Perciò quel “sì” mi sembrava un po’ azzardato. Comunque non potevo concedermi dubbi o ripensamenti anche perché, da poco e quasi per caso, ero stato eletto Segretario provinciale della FGCI, l’organizzazione giovanile del partito. Il dado ormai era tratto. Non mi restava altro che pensare a come organizzarsi per superare la prova. La mia ancora di salvezza fu Sergio Lucchina. Un compagno con qualche anno più di me, ma di consolidata esperienza. Lui la “militanza” l’aveva cominciata poco più che bambino quando, a soli dodici anni, finita la scuola elementare, aveva iniziato a provare sulla propria pelle il duro lavoro di apprendista operaio in una piccola fabbrica di scarpe. Qui, grazie ai compagni di lavoro, più esperti apprendeva i primi rudimenti dell’impegno sindacale e politico. Dopo undici anni di fabbrica entra a far parte, con Annamaria Ossola e Ierina Dabalà, dell’apparato tecnico del partito. Per me, giovane e principiante, la troika divenne ben presto una fonte inesauribile di informazioni. A loro dei fatti e fatterelli che si consumavano nel bunker di viale Monterosa non sfuggiva mai nulla. Sergio accettò volentieri la richiesta del Segretario di farmi da guida nella mia prima prova elettorale. Lui conosceva bene l’organizzazione del partito e il territorio. Poter contare su di lui totalmente e scoprire la generosità e la dedizione con cui svolgeva il suo compito mi aiutò moltissimo e ben presto il rapporto politico si tramutò in una amicizia sincera che dura tuttora.

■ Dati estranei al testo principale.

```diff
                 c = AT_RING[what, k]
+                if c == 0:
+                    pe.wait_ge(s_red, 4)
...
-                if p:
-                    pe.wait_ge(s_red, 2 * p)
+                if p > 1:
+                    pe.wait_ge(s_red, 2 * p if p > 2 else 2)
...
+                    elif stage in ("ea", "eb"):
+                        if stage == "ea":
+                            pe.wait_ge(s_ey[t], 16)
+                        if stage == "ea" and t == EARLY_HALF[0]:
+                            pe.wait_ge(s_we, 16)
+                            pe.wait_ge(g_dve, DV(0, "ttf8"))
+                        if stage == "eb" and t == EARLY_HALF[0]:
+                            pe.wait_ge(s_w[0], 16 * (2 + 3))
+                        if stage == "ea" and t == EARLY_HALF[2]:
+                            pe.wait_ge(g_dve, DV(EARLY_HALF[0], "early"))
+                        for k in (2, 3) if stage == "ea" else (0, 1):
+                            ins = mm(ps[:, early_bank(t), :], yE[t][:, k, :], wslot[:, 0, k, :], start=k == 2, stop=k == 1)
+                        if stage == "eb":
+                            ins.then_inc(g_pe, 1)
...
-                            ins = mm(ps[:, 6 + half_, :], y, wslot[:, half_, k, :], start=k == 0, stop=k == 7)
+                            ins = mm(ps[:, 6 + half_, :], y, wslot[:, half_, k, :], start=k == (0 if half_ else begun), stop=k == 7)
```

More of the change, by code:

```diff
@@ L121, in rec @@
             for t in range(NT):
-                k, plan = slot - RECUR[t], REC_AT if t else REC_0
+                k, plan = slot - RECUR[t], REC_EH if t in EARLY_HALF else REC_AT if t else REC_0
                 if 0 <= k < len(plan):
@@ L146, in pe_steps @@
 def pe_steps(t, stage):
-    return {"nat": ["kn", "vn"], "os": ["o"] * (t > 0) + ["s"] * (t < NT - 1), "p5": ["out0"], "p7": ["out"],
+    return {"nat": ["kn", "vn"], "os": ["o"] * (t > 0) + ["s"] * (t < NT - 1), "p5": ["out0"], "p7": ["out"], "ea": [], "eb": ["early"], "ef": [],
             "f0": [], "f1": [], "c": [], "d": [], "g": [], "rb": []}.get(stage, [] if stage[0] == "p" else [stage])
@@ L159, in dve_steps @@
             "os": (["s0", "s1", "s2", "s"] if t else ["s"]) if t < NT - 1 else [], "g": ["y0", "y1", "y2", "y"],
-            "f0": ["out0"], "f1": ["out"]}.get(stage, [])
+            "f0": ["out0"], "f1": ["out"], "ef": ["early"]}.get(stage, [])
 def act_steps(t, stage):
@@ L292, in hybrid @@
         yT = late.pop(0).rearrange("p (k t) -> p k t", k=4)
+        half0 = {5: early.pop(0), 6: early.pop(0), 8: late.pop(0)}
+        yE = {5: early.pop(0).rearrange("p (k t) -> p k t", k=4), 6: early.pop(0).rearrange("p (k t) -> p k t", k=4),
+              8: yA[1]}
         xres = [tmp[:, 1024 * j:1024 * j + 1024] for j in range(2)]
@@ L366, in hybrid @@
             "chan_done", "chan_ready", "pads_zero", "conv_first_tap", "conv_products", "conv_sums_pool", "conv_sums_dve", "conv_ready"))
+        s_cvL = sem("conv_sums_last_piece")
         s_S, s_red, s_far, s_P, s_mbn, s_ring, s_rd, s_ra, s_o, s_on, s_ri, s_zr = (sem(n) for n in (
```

Con la sua “500 giardinetta blu’”, confidenzialmente detta “la macchina del partito”, mezzo sempre utilizzabile e adattabile alla bisogna, avremmo fatto il miracolo. In un battibaleno riusciva a trasformarla in una attrezzatissima macchina di propaganda. Trombe, microfono, manifesti, colla, volantini e quant’altro necessario veniva caricato nello spazioso vano posteriore dell’auto apribile da dietro. Il nostro tour elettorale si sarebbe svolto nel “ponte” di fine maggio, una settimana prima del voto. Con inizio giovedì 28, festa del Corpus Domini, e chiusura domenica 31 maggio.

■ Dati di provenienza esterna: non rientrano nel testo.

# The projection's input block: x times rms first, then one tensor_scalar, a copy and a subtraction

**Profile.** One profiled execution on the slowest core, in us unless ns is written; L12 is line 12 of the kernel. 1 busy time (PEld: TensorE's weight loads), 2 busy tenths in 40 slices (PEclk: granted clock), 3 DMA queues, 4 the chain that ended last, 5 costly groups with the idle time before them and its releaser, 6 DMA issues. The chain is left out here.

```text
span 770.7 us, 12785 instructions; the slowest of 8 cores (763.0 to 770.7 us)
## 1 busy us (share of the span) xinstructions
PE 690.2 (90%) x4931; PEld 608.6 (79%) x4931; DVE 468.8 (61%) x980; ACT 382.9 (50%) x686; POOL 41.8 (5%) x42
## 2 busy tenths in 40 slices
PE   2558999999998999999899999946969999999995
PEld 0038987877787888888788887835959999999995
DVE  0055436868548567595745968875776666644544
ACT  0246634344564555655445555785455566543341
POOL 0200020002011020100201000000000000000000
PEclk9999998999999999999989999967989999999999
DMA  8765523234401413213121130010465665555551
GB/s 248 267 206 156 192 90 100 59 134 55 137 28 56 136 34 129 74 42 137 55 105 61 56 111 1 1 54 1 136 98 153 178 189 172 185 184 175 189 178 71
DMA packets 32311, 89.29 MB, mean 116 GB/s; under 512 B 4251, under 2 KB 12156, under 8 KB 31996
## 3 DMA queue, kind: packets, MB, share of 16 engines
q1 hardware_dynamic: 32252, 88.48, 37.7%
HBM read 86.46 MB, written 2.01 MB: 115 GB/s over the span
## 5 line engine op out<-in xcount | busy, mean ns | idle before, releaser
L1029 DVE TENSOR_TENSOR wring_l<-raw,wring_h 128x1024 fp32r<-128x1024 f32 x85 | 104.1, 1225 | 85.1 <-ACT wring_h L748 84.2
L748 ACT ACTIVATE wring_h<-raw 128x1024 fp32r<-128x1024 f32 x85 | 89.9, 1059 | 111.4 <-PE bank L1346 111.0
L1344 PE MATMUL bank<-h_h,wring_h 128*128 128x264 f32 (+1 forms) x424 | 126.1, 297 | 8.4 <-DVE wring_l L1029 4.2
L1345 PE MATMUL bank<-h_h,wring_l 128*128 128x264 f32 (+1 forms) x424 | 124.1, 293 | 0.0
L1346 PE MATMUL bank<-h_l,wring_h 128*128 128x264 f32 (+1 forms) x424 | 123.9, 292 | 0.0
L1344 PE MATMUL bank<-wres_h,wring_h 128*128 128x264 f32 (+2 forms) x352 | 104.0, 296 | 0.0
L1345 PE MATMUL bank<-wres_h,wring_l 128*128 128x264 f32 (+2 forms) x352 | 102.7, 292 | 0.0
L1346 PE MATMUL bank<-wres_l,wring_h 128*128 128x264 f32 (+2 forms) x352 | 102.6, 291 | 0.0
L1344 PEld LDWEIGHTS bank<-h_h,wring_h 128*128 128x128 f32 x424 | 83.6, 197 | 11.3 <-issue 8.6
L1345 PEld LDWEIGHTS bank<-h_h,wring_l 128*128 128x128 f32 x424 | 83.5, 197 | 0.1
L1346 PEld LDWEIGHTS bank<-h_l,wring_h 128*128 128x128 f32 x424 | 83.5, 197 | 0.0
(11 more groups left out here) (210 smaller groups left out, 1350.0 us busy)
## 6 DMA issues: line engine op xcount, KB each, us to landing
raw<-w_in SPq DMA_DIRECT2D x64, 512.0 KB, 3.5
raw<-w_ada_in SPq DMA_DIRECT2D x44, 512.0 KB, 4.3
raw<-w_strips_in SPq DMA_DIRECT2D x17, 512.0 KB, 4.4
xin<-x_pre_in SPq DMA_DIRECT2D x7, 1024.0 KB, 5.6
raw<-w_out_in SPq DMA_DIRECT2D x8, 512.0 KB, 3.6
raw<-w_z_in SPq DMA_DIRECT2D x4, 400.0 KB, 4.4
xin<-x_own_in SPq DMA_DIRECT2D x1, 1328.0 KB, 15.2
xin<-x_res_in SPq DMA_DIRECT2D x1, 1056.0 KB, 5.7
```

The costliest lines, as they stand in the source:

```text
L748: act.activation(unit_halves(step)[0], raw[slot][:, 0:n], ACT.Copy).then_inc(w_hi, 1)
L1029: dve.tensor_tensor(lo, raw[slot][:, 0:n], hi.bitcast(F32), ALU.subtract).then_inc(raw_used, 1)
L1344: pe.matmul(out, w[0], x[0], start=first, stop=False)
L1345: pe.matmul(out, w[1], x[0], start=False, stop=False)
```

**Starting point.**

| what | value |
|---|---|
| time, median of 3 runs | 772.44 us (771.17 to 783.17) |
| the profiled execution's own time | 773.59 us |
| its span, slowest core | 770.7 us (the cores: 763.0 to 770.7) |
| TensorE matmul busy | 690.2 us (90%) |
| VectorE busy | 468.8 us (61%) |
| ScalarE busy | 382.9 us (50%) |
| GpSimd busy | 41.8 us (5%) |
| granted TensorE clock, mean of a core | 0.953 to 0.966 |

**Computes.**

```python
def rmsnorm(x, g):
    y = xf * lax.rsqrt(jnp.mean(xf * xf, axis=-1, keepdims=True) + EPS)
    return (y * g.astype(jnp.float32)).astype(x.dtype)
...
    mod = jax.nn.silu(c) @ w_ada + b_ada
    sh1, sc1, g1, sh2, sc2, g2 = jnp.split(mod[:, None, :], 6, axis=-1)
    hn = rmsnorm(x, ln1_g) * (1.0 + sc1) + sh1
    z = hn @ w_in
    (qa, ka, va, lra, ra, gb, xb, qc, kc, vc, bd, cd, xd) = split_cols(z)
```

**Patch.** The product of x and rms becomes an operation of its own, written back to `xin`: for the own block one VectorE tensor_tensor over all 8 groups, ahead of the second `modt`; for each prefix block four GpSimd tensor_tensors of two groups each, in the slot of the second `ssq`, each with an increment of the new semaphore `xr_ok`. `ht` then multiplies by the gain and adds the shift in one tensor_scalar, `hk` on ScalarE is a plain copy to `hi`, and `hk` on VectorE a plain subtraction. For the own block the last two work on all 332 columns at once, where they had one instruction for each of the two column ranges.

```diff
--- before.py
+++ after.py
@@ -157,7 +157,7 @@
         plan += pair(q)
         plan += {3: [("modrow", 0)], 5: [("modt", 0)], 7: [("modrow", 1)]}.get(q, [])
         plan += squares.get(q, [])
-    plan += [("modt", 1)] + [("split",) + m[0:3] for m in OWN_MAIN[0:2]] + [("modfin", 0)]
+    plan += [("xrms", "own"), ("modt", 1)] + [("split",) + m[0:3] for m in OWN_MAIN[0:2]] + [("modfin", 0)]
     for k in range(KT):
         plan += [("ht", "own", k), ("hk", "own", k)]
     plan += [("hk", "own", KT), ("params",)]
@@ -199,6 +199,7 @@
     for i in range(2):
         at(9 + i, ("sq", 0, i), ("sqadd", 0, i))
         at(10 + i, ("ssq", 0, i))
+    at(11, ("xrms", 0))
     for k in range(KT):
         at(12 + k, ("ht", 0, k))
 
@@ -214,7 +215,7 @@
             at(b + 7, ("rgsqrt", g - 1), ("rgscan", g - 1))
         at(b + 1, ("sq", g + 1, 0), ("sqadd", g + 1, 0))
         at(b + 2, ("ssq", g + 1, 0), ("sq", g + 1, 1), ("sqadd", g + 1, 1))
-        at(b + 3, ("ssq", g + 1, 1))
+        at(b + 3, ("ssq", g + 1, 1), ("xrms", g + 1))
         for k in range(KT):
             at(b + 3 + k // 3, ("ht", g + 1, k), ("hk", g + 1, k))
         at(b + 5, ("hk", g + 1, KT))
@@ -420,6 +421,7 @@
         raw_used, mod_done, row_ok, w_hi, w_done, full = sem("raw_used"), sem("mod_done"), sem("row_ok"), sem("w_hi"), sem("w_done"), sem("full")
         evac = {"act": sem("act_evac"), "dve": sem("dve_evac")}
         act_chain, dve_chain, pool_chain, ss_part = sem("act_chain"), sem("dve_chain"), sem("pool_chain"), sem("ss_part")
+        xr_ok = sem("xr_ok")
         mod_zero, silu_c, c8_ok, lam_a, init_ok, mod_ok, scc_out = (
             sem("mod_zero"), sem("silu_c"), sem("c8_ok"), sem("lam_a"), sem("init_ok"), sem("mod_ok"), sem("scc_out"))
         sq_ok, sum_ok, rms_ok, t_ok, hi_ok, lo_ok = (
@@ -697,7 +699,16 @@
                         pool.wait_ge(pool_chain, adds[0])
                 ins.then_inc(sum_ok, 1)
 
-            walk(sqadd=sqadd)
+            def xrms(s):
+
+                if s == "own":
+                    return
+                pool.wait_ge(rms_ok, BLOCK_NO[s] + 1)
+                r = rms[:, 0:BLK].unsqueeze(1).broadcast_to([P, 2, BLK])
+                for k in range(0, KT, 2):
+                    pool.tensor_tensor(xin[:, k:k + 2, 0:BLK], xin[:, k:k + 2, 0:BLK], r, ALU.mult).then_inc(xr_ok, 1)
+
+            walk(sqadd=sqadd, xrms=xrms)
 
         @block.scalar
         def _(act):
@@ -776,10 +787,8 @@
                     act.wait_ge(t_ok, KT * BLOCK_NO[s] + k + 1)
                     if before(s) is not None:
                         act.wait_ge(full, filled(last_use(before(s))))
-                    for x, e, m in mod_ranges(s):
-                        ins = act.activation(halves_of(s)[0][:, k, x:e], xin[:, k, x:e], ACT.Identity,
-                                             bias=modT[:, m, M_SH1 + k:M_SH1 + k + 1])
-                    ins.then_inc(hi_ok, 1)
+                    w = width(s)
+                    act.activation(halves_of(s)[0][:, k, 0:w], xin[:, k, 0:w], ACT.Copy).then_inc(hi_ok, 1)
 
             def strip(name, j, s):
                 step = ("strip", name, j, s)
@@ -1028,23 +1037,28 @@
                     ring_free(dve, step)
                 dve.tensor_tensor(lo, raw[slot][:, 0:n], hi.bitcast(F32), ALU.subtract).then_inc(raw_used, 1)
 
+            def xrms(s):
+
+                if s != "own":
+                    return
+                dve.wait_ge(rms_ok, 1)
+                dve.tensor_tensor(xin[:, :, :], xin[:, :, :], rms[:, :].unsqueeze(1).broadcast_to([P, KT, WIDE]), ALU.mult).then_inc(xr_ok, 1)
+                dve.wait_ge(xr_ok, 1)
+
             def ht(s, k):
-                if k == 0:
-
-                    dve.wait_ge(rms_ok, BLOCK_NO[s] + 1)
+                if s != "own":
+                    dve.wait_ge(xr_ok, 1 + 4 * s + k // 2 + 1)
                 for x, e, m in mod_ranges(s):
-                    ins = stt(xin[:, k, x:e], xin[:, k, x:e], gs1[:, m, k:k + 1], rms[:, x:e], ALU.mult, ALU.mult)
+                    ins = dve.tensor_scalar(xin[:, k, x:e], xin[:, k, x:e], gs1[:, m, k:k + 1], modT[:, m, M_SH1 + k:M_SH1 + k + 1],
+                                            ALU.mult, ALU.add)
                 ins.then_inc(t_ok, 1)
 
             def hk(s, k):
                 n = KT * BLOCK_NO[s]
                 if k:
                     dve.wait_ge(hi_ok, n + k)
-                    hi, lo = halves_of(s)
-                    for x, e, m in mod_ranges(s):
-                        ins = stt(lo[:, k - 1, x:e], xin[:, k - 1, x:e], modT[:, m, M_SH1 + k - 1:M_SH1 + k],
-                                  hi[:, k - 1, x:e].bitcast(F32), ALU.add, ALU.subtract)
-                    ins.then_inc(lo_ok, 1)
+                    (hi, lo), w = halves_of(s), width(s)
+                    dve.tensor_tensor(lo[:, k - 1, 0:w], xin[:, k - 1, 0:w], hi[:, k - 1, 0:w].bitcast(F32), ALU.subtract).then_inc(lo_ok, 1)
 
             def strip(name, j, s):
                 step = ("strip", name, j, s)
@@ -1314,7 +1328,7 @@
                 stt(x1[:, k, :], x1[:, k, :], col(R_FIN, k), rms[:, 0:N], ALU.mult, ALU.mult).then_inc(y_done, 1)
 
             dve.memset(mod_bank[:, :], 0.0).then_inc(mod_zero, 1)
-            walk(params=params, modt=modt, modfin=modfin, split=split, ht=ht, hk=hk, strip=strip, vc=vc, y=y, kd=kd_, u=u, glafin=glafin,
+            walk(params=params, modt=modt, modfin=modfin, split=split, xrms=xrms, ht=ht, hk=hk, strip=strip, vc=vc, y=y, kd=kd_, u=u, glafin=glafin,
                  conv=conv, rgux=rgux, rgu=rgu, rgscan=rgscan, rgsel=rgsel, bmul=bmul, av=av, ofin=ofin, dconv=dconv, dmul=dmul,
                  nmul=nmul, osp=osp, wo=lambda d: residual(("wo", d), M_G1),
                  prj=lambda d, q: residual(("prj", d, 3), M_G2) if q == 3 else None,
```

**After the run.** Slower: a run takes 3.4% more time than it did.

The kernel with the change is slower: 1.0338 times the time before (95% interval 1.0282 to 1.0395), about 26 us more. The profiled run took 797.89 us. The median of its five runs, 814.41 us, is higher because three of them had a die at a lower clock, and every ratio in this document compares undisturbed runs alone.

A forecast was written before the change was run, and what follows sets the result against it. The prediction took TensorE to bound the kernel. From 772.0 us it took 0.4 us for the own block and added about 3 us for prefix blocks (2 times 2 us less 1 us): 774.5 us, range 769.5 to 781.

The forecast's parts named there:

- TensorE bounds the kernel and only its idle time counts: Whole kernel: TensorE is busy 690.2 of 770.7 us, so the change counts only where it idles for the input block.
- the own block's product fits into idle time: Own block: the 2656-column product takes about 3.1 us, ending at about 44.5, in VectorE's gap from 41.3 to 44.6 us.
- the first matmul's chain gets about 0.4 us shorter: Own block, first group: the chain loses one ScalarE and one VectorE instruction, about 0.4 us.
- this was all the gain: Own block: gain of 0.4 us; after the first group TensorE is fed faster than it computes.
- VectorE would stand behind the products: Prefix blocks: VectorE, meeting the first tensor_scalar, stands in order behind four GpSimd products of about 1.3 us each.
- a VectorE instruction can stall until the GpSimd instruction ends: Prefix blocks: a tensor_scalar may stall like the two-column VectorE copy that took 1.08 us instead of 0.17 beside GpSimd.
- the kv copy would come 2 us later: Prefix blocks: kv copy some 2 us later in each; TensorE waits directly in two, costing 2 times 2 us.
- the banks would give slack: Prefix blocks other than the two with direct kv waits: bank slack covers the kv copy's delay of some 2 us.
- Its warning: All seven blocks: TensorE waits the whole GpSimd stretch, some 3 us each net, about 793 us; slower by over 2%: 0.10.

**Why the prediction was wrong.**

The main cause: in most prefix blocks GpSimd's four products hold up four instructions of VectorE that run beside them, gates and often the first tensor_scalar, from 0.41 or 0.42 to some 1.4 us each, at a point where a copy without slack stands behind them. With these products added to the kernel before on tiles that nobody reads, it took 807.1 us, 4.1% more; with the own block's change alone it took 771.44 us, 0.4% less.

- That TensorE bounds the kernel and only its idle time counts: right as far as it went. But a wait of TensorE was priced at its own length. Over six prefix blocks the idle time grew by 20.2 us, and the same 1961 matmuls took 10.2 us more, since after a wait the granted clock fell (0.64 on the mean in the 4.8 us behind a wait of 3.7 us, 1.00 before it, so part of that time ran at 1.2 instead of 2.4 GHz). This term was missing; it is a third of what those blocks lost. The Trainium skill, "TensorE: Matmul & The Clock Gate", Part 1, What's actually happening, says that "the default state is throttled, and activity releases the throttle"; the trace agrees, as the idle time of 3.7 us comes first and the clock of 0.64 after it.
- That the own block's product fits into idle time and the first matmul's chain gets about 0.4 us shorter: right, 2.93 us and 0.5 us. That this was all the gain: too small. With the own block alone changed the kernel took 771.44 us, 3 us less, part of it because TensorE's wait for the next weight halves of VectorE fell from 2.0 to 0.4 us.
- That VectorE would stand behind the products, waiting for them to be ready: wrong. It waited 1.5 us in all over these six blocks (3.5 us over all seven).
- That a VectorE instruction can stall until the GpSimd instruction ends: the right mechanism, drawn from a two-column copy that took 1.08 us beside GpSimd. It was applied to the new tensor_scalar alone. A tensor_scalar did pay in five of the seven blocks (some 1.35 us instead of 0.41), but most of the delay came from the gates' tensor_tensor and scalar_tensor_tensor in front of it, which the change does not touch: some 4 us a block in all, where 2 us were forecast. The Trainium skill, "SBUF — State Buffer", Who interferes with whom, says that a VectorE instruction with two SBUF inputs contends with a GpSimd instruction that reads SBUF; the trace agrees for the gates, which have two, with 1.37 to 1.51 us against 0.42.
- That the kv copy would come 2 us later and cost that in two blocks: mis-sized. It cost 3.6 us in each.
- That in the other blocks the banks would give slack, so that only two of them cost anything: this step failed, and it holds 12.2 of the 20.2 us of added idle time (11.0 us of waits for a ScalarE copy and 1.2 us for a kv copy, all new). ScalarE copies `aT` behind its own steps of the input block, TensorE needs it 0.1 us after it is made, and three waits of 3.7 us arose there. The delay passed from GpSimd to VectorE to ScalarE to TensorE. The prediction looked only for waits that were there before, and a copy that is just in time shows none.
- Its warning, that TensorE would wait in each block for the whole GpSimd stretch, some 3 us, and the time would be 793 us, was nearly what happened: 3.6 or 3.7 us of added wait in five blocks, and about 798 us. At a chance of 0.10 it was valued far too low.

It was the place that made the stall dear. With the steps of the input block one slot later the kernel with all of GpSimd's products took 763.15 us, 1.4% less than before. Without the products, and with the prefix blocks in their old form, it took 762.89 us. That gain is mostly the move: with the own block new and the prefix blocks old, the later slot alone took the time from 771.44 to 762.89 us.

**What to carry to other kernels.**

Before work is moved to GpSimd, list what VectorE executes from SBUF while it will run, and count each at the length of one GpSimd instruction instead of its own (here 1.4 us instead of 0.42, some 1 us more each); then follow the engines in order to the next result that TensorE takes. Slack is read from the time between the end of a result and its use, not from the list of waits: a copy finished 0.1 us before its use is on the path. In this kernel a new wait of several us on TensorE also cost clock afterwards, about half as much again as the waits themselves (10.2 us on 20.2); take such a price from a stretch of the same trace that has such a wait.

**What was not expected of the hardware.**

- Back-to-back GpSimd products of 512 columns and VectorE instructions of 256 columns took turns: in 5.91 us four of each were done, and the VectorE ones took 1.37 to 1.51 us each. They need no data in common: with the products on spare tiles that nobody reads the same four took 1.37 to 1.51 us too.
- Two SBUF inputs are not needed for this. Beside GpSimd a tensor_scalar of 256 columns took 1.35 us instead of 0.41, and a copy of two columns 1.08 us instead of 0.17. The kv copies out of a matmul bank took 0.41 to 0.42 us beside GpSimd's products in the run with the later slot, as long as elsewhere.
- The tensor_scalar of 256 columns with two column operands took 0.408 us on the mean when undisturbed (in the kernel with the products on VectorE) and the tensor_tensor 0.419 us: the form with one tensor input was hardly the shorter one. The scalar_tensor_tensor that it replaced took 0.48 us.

Finalmente arriva il gran giorno. Pronti. C’è tutto? Sì, però prima diamo un’occhiata alla mappa così vedi dove ti porto. Da Varese prendiamo per la Valganna fino a Ghirla, poi giriamo per Cunardo e scendiamo per arrivare a Grantola. Qui almeno c’è una sezione di partito. È la nostra base operativa per raggiungere le altre mete: Brissago, Mesenzana, Ferrera, Cassano Valcuvia, Rancio, Masciago e Bedero Valcuvia. Bene, allora andiamo! la Valcuvia ci attende. Forse.

Durante il tragitto ripassavo gli argomenti da trattare nei comizi.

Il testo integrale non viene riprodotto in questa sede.